Notice that, generally, in any algorithm that computes distance or assumes normality (such as nearest-neighbor), we need to scale the features, while feature scaling is not indispensable in modeling trees, since tree based models are not distance based models and can handle varying scales and ranges of features. As more examples, we can speed up the gradient descent method by feature scaling, and hence, it could be favorable in training a neural network, where doing a features scaling in naive Bayes algorithms may not have much effect.
4 The design choices
The proposed feature engineering strategy is briefly presented in to the following steps (see Algorithm 1), where in the reminder of this section, we explain in detail the proposed feature learning approach for the ad event prediction.
Typically, there are plenty of recorded information, attributes and measures in an executed marketing campaign. For instance, the logs services enable advertisers to access the raw, event-level data generated through the online platform in different ways. However, we are not interested in all of them. Lots of recorded information and data are not useful or available for us, even they increase the complexity. So, at the first step, we prune the raw data, before doing any mining task.
4.1 Data cleaning and pre-processing
While unreliable data has a highly destructive effect on the performance, data cleaning is the process of detecting and refining (or deleting) corrupt, outlier, anomaly or inaccurate data from a dataset. It refers to identifying defective, inaccurate, erroneous, inconsistent or irrelevant parts of the data, prior to replacing, modifying, removing or even reclaiming the dirty or coarse data, as well as removing any duplicate data.

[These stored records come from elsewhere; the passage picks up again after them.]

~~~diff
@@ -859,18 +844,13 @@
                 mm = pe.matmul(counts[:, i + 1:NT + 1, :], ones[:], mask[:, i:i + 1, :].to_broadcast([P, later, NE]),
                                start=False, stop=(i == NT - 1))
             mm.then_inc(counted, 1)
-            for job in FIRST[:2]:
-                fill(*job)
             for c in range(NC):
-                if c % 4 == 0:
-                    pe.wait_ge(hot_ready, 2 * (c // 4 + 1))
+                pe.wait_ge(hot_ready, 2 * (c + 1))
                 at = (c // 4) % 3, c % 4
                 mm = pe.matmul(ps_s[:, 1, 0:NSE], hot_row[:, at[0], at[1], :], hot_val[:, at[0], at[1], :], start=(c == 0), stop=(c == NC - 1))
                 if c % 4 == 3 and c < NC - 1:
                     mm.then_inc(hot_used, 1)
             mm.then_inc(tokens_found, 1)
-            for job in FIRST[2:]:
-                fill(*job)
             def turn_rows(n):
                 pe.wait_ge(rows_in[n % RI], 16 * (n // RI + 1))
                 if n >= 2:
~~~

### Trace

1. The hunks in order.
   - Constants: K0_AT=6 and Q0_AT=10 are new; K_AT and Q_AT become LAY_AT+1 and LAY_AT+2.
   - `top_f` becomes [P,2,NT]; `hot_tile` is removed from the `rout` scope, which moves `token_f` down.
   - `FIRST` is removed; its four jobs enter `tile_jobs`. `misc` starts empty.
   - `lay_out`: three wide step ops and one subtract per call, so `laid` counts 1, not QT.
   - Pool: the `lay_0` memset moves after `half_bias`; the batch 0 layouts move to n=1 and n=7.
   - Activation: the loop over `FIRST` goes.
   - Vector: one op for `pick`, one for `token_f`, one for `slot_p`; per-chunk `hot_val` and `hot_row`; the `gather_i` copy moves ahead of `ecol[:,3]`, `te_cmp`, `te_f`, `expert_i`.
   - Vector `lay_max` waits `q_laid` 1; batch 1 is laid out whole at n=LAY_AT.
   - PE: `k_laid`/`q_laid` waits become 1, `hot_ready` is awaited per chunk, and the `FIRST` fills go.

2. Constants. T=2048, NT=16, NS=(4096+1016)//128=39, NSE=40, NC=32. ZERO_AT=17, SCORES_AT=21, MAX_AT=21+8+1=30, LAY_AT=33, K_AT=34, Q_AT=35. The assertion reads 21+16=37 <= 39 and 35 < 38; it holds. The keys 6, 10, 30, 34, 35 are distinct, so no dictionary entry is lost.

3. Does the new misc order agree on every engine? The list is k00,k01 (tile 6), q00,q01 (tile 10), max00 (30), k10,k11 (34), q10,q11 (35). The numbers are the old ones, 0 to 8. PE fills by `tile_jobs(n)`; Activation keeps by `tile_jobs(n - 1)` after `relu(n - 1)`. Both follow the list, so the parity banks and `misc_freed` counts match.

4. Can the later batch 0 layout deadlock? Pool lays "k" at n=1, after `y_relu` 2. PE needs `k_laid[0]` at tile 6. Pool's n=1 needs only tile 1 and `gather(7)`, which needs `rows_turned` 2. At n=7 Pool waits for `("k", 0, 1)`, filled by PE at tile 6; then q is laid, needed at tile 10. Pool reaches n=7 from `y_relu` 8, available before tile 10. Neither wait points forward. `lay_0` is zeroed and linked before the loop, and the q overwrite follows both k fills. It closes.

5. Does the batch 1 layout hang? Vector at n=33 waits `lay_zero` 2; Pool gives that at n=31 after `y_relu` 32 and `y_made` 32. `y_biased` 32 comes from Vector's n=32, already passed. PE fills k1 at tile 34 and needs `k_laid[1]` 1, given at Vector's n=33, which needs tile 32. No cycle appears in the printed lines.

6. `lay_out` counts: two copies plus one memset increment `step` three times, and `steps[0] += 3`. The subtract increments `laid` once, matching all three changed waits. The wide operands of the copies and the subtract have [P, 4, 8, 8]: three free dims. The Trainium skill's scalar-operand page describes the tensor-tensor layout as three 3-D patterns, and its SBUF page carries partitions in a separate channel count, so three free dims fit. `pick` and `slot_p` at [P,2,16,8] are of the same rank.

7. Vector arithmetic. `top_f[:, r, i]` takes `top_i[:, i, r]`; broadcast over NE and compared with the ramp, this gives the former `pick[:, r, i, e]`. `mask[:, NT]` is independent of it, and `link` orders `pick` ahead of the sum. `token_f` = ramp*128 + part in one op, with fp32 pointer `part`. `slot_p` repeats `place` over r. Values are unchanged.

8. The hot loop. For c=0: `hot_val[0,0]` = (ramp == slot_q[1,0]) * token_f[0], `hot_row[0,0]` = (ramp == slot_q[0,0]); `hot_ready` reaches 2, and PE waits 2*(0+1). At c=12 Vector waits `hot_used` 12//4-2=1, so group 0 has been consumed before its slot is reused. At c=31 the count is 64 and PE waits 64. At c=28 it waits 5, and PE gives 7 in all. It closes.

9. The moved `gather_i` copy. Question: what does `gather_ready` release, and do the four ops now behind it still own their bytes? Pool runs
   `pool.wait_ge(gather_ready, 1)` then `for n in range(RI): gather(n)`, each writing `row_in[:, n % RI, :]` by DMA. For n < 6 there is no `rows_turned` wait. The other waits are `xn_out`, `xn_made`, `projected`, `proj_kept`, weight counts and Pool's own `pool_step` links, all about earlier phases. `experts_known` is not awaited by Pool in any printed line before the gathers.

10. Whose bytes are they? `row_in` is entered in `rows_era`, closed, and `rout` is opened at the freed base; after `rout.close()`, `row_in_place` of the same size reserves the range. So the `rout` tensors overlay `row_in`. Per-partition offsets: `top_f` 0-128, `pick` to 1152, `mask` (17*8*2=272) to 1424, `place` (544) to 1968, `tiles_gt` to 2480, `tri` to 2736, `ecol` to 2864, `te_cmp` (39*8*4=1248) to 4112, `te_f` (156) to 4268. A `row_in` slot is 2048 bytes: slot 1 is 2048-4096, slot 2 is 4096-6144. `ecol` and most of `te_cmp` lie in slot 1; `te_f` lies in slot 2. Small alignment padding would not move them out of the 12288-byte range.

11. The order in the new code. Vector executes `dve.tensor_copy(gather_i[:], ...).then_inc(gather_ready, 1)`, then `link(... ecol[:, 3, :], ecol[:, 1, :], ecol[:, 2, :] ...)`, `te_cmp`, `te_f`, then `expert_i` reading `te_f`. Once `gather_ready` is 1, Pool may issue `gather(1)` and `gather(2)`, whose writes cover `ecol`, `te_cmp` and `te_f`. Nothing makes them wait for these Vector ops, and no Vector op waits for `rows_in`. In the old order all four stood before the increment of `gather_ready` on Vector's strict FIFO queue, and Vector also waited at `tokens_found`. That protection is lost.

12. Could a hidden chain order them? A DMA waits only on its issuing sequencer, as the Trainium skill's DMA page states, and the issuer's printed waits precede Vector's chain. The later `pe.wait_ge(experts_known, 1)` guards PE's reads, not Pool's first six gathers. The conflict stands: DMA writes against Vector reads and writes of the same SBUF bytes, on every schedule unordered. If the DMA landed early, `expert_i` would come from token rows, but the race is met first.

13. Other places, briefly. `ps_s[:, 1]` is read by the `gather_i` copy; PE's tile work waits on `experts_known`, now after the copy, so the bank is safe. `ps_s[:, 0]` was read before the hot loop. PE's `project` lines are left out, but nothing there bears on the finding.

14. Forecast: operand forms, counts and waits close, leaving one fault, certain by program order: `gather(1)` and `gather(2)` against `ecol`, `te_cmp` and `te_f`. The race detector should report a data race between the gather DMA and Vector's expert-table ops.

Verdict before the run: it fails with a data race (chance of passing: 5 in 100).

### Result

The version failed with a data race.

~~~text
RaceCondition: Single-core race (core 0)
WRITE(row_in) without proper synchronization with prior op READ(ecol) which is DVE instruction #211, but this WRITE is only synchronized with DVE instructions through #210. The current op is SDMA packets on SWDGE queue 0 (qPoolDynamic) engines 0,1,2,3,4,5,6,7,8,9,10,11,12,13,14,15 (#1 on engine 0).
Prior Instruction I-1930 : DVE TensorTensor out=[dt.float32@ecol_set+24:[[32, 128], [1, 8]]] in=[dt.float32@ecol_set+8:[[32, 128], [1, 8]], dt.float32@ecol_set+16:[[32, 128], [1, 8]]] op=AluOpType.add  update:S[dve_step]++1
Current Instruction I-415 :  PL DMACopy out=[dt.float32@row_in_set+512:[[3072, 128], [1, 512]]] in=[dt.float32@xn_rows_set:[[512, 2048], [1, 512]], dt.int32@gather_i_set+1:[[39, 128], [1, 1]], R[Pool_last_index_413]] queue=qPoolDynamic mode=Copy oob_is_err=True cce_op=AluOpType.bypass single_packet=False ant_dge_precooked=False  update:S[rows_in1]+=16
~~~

In simple words, the data cleaning converts data from an original raw form into a more convenient format.
Typically, in the case of digital marketing, when we receive the data, there are lots of duplication values, because of lack of centralized and accurate data gathering, recording or perfect online report generator tools. Of course, knowing the source of duplication can help a lot in the cleaning process. However, in the more autonomous way, for data cleaning, even we can rely on the historical data. Another stage in data cleaning is rebuilding missing or incomplete data, where there are different solutions depending on the kind of problem such as time series analysis, machine learning, etc, and it is very difficult to provide a general solution. But, before doing the data cleaning task, we have to figure out the reason why data goes missing, whereas the missing values happen in different manners, such as at random or not at random. Missing at random means that the data trends to be missing is not relevant to the missing data, but it is related to some of the observed data. Additionally, some missing values have nothing to accomplish with their hypothetical values or with the values of other features (i.e. variables). In the other hand, the missing data could be not at random. For instance, people with high salaries generally do not want to reveal their incomes, or the females generally do not want to reveal their ages. Here the missing value in ’age’ feature is impacted by the ’gender’ feature. So, we have to be really careful before removing any missing data. Finally, when we figure out why the data is missing, we can decide to abandon missing values, or to fill.
As a summary, the most important key benefits of data cleaning in digital marketing are:
Accurate view of customers, users and audiences; The customers and online users are the exclusive sources of any analysis and mining task and are central to all business decision making. However, they are always changing. Their natures, behaviours, likes and dislikes, their habits, as well as their expectations are in a constant stage of change. Hence, we need to remain on top of those fluctuations in order to make smart decisions.
Improve data integration; Integrating data is vital to gain a complete view of the customers, users and audiences, and when data is dirty and laden with duplicates and errors, data integration process will be difficult. In typical, multiple channels and multiple departments often collect duplicate data for the same user. With data cleaning, we can omit the useless and duplicate data and integrate it more effectively.
Increases revenue and productivity
4.2 Feature selection
In feature selection, we rely on the filter methods, and we try to fit two proposed adjusted statistical measures (i.e. mutual information, chi square test) to the observed data, then we select the features with the highest statistics. Suppose we have a label variable (i.e. the event label) and some feature variables that describe the data. We calculate the statistical test between every feature variable and the label variable and observe the existence of a relationship between the variable and the label. If the label variable is independent of the feature variable, we can discard that feature variable. In the following, we present the proposed statistical measures in detail.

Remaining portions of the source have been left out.